In 2024, resistance to gender diversity efforts was documented among employees at Rio Tinto. Employees argued that the organization's gender diversity efforts undermined a culture of meritocracy at the company.

== Possible explanations ==
=== General processes of resisting diversity ===
Some scholars propose that resistance to diversity can generally be understood to be a result of evolved cognitive processes that impact relations between different groups in society. They point to a disconnect between the once-adaptive way humans evolved sensitivity to group differences (e.g. "us" versus "them" tribal boundaries) and some current social environments that contain unprecedented levels of diversity. They propose resistance to diversity may stem from the conflict between automatic social categorization and modern heterogeneous social environments.

=== Identity threats ===
As companies attempt to grow diverse workforces and train them to work harmoniously, research suggests minority group progress may induce a threat response from those in the majority group. Researchers Major and Kaiser argue these types of diversity initiatives jeopardize status hierarchies and that this status instability produces threat, even within well-meaning, "prodiversity" progressives.
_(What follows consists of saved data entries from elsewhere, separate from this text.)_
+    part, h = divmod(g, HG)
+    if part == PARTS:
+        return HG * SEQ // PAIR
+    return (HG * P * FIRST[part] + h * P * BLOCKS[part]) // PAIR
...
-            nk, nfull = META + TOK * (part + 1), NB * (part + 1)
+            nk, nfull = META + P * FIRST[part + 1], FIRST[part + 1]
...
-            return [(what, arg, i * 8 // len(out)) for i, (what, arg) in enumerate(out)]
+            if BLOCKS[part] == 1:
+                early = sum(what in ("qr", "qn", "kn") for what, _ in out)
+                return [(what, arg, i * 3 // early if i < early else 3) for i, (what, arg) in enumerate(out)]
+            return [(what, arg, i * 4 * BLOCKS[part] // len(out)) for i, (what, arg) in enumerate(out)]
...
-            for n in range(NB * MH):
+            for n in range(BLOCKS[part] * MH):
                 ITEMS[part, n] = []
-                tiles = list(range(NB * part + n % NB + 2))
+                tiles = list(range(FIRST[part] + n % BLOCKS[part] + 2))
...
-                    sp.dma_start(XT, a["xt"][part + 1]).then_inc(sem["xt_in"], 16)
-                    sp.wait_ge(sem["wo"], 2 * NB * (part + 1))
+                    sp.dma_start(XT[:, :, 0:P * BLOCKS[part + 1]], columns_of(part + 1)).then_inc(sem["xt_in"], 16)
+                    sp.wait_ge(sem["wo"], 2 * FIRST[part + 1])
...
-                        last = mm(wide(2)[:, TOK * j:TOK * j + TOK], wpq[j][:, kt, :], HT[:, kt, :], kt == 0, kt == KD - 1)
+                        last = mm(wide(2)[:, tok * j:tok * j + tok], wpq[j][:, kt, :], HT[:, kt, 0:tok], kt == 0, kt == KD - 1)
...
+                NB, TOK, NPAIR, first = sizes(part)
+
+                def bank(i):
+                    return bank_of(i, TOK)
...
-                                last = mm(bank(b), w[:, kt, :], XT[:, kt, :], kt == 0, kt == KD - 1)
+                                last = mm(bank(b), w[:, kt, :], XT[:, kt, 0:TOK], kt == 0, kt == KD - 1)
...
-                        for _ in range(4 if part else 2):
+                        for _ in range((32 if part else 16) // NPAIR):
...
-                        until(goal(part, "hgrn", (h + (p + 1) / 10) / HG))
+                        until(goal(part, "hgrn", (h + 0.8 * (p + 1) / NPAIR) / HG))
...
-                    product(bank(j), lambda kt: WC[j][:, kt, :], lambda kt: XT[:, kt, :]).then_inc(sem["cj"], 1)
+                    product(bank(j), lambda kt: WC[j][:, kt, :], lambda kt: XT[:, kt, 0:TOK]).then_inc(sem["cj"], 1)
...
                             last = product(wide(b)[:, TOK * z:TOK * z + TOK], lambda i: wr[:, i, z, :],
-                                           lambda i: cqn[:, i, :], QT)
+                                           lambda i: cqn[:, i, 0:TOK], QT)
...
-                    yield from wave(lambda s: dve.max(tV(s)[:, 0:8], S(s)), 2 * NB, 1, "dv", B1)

Racial progress has been shown to negatively impact Whites' self-worth; Whites may buffer this impact by perceiving anti-white bias (i.e. racial discounting). Similarly, researchers have observed increases in social identity threat among men who discuss the instability of men's high status (i.e. changing gender-status relations) with women's.
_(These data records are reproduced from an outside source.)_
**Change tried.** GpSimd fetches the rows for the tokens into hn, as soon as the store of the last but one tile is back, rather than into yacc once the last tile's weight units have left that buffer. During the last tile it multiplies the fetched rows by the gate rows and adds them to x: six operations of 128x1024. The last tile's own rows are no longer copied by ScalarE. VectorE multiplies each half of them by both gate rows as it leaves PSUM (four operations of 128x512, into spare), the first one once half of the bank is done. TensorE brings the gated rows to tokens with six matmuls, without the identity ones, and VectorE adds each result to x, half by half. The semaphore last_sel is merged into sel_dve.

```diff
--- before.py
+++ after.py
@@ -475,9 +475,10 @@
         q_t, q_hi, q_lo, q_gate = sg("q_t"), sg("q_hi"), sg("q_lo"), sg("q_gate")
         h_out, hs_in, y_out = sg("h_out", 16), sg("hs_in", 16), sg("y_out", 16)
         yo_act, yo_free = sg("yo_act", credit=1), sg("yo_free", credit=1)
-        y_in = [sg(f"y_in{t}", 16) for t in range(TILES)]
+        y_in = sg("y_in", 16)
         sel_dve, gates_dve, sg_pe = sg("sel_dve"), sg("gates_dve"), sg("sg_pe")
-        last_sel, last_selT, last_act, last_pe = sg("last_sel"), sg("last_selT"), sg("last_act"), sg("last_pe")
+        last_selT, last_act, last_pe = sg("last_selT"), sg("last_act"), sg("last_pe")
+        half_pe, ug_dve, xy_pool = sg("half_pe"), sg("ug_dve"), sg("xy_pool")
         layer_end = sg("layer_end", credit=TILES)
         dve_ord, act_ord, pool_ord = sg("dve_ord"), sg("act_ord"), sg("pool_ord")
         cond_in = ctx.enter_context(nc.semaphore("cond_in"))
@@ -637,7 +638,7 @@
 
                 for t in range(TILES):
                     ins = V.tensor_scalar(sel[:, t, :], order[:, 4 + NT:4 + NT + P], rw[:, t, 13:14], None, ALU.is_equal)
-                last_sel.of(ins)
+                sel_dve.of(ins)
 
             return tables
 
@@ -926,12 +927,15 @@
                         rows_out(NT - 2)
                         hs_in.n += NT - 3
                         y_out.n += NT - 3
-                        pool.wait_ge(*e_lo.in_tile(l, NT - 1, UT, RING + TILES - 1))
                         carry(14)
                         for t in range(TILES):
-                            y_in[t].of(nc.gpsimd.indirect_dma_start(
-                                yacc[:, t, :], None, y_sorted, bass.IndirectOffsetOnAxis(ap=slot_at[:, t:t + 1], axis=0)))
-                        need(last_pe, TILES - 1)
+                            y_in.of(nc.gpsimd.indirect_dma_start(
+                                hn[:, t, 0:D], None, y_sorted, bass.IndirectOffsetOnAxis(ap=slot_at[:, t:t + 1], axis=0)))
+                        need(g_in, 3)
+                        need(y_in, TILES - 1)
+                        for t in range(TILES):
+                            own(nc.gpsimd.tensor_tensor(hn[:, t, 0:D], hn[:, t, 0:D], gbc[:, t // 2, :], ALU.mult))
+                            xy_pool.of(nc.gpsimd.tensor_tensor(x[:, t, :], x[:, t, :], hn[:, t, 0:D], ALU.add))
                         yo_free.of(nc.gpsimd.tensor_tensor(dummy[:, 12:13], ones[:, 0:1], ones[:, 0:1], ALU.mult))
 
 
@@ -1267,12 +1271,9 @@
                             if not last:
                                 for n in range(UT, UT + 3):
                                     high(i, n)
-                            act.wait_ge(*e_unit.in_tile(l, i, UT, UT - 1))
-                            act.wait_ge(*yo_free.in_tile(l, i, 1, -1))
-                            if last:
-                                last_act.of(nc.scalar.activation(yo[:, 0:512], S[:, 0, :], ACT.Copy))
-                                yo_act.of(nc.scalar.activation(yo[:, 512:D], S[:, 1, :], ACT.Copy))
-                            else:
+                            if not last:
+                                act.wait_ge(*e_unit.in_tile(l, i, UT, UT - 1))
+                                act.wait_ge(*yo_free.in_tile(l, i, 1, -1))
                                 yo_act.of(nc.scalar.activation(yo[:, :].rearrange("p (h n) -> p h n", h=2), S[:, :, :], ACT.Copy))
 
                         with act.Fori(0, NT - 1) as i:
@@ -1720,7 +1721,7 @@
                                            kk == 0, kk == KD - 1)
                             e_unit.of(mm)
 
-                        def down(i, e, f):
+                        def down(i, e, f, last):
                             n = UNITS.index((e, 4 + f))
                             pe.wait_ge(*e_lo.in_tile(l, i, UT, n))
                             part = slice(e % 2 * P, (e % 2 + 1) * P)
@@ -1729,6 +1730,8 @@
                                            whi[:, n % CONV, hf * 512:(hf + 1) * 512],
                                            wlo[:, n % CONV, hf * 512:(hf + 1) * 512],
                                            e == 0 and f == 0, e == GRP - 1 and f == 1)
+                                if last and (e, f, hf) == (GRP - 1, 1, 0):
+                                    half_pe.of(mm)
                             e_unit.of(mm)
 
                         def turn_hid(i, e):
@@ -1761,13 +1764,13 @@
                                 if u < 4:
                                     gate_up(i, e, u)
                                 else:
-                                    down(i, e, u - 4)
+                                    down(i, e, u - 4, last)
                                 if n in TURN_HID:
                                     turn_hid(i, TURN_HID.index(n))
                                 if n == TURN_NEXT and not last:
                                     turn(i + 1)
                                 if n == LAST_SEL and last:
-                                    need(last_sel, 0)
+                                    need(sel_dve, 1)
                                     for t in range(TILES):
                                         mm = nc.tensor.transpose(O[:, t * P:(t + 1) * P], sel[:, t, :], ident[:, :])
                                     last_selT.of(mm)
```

Another possible threat-related mechanism that could underlie resistance to diversity is prototypicality threat, or the threat that one's sub-group will no longer best represent the broader, superordinate group.
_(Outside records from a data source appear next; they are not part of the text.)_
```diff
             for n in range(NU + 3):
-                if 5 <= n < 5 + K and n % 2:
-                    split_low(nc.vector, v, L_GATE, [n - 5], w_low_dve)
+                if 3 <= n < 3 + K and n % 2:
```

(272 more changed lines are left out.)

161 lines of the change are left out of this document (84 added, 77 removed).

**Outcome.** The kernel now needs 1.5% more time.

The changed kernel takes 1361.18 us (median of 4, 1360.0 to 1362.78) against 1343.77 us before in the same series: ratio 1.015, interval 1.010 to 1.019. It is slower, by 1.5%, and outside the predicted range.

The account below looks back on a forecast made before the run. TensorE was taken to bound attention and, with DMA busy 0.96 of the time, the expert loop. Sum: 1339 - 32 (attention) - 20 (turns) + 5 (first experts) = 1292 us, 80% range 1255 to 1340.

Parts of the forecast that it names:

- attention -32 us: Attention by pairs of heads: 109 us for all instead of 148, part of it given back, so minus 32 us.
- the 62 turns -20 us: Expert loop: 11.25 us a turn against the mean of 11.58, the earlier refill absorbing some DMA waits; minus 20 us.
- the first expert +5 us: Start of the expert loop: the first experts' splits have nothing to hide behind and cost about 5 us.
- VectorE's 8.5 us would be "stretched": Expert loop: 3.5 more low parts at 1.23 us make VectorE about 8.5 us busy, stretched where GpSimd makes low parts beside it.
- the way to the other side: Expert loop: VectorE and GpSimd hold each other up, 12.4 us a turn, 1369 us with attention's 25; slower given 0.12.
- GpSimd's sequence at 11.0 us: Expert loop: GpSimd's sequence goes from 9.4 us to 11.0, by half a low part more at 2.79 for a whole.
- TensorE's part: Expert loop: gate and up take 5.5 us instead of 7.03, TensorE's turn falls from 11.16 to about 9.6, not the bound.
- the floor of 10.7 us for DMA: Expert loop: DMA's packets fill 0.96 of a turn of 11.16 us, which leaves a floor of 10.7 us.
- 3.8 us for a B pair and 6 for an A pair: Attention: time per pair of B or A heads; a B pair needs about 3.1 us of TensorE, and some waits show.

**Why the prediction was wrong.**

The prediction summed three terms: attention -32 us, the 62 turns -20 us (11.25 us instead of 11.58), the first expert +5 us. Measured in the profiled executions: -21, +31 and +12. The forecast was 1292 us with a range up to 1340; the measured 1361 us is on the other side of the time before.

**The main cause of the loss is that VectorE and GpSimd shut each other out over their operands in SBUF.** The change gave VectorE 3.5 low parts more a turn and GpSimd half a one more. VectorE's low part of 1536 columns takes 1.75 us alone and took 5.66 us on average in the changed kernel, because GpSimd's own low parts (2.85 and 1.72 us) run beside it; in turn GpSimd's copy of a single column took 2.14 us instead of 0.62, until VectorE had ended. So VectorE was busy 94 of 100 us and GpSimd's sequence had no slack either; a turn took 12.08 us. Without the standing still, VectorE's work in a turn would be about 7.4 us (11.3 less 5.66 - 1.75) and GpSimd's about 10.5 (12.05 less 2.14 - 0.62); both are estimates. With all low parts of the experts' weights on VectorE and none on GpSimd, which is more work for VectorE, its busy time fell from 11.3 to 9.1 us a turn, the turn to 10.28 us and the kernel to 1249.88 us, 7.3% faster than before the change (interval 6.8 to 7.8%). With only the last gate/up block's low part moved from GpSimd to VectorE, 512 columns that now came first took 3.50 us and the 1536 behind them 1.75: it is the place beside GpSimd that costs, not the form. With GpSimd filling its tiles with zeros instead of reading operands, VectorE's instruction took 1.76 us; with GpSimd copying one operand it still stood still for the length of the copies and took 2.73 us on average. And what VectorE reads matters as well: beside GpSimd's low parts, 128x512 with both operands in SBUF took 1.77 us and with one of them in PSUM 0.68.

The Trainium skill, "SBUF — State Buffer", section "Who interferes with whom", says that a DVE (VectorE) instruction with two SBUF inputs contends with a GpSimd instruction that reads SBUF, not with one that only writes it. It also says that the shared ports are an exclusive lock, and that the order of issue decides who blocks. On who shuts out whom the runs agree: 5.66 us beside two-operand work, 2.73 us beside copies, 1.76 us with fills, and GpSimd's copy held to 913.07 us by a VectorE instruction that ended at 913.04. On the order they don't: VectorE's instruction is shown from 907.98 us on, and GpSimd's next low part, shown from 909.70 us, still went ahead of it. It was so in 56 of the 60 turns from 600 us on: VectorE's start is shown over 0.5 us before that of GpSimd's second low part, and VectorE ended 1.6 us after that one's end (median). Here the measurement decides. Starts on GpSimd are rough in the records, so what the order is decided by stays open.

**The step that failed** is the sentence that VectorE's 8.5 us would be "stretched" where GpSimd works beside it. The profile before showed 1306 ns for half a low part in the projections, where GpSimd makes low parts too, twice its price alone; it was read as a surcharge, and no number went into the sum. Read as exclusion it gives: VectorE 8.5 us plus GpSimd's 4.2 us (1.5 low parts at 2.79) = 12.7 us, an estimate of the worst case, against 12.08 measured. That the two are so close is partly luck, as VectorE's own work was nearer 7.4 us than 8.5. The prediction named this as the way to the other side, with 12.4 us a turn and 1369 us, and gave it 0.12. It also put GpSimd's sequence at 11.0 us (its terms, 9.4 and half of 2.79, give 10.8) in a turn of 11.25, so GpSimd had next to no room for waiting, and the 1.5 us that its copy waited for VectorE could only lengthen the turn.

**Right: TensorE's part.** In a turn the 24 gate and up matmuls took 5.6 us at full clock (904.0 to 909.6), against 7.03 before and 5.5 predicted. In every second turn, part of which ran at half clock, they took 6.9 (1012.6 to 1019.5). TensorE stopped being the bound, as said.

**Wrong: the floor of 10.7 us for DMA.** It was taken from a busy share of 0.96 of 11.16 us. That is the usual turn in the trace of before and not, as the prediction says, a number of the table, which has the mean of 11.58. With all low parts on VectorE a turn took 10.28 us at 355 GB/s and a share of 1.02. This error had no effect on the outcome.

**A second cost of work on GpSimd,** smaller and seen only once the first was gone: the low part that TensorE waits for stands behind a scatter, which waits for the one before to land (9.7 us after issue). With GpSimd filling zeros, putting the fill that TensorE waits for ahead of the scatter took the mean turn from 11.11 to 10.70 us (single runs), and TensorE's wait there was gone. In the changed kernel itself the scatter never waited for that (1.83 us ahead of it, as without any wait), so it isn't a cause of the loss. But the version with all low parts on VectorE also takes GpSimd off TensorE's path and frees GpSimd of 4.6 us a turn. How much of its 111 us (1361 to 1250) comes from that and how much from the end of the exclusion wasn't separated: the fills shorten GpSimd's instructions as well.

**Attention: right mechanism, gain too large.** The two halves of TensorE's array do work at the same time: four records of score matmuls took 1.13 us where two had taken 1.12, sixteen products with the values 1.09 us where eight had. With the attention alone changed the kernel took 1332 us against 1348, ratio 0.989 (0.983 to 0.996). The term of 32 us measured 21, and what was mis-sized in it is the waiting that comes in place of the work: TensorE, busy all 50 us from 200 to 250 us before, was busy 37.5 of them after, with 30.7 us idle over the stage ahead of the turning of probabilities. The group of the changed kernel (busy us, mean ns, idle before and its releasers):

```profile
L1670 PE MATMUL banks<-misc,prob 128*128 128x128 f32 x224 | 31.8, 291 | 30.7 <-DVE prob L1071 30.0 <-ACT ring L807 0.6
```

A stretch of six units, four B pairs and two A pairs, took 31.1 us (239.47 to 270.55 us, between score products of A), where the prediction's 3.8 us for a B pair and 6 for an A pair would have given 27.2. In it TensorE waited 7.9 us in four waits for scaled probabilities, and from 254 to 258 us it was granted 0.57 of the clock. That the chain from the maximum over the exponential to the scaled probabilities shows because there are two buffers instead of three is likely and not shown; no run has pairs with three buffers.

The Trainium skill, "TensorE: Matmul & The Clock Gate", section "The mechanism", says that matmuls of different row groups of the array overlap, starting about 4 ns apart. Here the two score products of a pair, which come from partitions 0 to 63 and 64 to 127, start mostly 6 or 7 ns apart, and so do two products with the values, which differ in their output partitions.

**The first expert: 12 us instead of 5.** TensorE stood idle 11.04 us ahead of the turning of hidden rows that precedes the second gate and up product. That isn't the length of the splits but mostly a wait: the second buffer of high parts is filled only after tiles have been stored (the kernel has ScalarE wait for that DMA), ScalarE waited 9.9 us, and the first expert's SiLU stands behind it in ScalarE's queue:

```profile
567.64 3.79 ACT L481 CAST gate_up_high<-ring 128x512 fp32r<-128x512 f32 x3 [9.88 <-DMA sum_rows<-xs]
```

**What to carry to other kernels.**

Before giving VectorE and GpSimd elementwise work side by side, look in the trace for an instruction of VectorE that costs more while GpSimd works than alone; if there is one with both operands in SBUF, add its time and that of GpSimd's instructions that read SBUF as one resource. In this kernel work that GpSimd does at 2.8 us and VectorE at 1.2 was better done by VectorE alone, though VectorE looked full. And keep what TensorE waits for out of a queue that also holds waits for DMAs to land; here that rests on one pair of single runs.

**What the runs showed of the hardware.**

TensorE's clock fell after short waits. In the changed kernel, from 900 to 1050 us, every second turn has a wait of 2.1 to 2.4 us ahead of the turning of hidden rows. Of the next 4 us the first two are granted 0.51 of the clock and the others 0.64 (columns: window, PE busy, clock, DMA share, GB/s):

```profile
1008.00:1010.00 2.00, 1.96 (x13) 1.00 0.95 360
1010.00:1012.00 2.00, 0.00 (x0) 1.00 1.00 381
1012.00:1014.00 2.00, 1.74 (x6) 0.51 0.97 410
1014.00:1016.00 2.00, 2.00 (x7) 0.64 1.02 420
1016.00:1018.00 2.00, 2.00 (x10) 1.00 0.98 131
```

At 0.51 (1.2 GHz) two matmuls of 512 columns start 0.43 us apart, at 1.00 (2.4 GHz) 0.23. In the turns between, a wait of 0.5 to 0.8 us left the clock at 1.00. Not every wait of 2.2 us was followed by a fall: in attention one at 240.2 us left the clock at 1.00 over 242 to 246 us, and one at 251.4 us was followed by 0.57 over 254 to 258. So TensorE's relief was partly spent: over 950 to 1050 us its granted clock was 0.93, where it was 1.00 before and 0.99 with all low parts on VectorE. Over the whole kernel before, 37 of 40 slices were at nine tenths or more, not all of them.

=== Feelings of exclusion ===
Although multicultural ideology is commonly used in workplaces, research suggests White individuals may associate multiculturalism with exclusion and may not readily associate multiculturalism with conceptions of the self. This program of research also found the degree to which Whites feel included, relative to minorities, can help explain racial differences in diversity endorsement. Plaut et al suggest socially contextualized cues to inclusion or exclusion can meaningfully impact resistance to diversity.

In response to the association between multiculturalism and feelings of exclusion among members of dominant groups, scholars have called for the use of all-inclusive multiculturalism, or multiculturalism that explicitly includes the dominant group. These researchers noted that whether non-minorities are included or excluded in an article about multiculturalism can implicitly influence their inclusionary associations with the ideology.

=== Problems with diversity efforts ===
Commentators and scholars have speculated that diversity training may itself be creating backlash because employees may feel uncomfortable in training environments or resent being told what to do. When examining the sources of resistance to diversity efforts, researchers have said organizations often use negative, legal-focused deterrents within bias training, designate diversity training as mandatory, and associated the training with corrective action for "problem groups".

Consistent with this thinking, researchers documented evidence of a "counter-response" (i.e. rebellion/defiance) when administering brochures or priming participants with controlling conceptualizations of prejudice-reduction, compared with autonomy-supporting conceptualizations. The controlling conceptualizations focused on the need to reduce prejudice and comply with norms of non-prejudice, whereas the autonomy-supporting conceptualizations focused on drawing attention to the choice and personal value involved in non-prejudice. Finding negative outcomes associated with the controlling conditions, they said common organizational efforts to reduce prejudice via control may be unintentionally increasing resistance.